Несломленная (СИ) - Лель Агата. Страница 19

— Да ты шагу без маминой юбки никогда ступить не могла… и тут… такое. Боже мой. Боже мой! Когда, в какой момент мы тебя упустили… — причитала, покачивая головой, уткнувшись лицом в ладони. — В шестнадцать лет забеременеть неизвестно от кого… А… может, тебя… изнасиловали? — подняв заплаканные глаза, спросила как будто с надеждой.

— Никто меня не насиловал… — устало произнесла я и отвернулась к окну.

Ещё недавно было солнечно, сейчас же набежали черные тучи, грозясь обрушиться проливным дождём. Прям картина моей жизни.

— Какой позор! Какой позор! Пришла беда откуда не ждали. Что теперь скажут соседи?

— А тебя только и волнуют твои соседи, на меня плевать! Да тебе вообще на всех плевать! — прошипела сквозь зубы, глотая слёзы.

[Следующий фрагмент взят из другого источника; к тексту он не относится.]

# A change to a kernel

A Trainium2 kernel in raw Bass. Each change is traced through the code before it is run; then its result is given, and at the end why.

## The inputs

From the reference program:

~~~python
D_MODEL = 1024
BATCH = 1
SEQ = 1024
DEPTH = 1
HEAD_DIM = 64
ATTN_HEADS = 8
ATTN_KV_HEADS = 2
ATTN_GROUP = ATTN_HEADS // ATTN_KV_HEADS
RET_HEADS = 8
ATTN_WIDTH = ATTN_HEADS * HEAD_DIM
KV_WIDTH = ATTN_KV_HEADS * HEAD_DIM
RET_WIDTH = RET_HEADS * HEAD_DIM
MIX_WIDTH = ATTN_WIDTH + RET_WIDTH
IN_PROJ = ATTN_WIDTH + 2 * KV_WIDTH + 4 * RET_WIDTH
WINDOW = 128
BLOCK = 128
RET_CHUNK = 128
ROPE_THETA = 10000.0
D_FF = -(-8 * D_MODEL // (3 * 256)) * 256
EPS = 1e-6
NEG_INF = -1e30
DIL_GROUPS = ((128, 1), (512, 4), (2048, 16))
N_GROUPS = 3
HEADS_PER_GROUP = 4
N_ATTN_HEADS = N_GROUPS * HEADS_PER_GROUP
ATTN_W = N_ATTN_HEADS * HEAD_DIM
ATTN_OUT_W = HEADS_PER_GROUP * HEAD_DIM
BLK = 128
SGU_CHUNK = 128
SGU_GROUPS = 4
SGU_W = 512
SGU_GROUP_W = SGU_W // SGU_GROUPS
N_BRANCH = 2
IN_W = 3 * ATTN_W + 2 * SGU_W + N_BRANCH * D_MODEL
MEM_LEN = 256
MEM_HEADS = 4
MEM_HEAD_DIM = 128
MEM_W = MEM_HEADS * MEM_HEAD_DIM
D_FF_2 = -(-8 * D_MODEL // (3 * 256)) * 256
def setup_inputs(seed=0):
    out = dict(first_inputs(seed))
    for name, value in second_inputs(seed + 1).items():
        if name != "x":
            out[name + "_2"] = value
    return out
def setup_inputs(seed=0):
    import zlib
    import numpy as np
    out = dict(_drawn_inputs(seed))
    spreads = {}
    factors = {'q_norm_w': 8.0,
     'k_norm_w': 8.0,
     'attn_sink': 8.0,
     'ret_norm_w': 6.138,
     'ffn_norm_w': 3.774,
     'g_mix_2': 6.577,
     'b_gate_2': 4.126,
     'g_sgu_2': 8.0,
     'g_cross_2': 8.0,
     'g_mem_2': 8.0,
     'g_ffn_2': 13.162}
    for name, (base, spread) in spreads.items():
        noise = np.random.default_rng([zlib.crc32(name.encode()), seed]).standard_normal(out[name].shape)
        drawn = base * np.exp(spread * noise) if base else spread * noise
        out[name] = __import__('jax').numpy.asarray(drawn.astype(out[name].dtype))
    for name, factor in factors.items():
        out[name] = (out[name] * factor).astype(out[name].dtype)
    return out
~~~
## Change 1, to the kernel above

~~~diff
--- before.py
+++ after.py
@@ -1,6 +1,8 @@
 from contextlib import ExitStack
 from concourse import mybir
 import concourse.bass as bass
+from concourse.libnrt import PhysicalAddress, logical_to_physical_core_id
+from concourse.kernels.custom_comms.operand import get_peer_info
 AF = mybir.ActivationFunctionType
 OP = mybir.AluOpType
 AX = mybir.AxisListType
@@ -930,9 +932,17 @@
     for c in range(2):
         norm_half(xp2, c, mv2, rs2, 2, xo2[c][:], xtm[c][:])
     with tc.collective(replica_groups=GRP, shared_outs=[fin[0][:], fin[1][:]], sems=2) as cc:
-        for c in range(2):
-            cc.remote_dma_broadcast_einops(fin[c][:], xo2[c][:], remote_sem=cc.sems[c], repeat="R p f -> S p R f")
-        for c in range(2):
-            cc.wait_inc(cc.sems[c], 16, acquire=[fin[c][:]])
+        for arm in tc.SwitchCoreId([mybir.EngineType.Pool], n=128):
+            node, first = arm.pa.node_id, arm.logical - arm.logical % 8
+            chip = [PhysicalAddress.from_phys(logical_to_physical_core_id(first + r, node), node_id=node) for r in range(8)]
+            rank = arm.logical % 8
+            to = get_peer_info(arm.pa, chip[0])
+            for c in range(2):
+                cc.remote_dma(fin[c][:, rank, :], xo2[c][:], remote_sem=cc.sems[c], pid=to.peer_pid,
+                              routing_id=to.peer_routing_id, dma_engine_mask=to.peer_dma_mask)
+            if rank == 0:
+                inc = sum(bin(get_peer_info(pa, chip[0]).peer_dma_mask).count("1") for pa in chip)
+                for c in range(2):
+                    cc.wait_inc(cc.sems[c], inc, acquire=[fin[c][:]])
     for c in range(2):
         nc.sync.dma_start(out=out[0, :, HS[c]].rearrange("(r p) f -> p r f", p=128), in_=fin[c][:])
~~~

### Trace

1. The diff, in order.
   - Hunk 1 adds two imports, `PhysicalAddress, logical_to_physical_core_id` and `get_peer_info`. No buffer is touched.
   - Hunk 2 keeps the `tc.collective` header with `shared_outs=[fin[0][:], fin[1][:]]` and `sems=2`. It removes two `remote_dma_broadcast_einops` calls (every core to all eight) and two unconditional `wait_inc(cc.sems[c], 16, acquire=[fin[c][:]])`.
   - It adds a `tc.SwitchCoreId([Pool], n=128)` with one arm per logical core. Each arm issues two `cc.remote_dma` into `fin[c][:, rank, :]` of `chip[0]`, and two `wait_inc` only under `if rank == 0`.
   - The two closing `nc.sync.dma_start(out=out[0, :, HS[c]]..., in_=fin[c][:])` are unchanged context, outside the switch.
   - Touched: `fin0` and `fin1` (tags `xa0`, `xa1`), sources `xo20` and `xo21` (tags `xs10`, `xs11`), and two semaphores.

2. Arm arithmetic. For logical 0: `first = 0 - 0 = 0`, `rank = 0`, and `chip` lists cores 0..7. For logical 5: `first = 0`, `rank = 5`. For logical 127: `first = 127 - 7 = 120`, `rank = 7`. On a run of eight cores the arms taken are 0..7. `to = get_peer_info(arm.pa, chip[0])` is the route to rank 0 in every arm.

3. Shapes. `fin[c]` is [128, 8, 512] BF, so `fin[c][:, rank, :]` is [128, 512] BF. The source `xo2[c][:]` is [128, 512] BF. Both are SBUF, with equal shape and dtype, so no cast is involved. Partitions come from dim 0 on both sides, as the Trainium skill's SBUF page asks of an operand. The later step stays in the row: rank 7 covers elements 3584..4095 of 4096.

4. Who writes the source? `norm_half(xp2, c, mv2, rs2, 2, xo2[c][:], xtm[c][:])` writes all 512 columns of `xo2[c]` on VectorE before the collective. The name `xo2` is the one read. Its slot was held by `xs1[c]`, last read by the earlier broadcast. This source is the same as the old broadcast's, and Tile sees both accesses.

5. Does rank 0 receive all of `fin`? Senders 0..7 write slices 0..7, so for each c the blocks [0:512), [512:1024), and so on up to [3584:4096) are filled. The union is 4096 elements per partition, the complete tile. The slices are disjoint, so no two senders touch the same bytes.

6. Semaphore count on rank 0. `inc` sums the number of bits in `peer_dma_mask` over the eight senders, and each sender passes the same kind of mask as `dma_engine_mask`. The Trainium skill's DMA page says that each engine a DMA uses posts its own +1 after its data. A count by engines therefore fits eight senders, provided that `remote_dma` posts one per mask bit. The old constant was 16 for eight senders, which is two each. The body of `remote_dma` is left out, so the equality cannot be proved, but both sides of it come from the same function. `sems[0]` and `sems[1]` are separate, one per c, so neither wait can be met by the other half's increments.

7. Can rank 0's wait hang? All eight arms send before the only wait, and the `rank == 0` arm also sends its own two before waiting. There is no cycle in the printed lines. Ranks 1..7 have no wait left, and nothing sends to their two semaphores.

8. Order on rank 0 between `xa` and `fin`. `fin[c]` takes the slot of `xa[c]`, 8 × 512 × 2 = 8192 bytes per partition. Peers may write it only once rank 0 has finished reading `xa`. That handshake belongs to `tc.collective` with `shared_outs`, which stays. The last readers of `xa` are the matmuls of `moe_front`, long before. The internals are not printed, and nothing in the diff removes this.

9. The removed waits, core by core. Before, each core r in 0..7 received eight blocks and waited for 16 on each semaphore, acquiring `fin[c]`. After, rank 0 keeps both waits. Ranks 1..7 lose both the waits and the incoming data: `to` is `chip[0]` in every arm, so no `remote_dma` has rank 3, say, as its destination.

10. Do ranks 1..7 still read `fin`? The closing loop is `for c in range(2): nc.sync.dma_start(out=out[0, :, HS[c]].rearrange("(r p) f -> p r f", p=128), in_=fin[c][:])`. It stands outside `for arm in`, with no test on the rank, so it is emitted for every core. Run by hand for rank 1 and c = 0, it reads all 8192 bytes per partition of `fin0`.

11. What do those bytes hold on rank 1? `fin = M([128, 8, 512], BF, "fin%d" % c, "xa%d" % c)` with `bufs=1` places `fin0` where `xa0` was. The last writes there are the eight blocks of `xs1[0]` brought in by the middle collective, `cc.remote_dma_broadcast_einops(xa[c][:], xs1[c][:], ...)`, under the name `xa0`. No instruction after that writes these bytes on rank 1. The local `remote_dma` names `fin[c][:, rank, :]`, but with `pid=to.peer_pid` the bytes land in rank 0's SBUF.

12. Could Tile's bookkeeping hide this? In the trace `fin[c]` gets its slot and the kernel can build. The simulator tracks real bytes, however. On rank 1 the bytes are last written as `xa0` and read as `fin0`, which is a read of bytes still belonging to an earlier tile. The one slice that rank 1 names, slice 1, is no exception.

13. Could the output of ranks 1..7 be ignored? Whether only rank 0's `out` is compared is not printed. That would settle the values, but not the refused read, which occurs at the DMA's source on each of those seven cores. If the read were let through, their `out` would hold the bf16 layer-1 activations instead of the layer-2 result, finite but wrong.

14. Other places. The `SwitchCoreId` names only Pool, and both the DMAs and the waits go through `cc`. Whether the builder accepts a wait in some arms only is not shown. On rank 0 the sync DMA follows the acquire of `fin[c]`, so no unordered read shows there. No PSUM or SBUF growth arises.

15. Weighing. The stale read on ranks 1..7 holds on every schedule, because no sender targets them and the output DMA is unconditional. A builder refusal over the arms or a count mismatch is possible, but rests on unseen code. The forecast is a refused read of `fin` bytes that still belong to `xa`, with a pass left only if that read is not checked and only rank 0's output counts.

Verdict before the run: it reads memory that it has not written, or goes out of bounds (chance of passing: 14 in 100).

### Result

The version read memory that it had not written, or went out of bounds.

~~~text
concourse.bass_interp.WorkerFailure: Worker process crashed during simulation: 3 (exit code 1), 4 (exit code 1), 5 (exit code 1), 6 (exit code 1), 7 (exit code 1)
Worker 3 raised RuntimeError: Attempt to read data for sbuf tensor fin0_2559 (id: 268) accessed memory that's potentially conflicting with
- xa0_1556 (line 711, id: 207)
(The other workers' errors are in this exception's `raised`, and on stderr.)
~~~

Вдруг правую щеку будто обожгло, лишь через некоторое время до меня дошло, что это была пощёчина. Сильная, с размаху, оставляющая пылающе-алый след.

— Будем считать, что я этого не слышала, — на удивление спокойно проговорила она, и, одёргивая юбку, поднялась с кресла. — Завтра позвоню куда нужно.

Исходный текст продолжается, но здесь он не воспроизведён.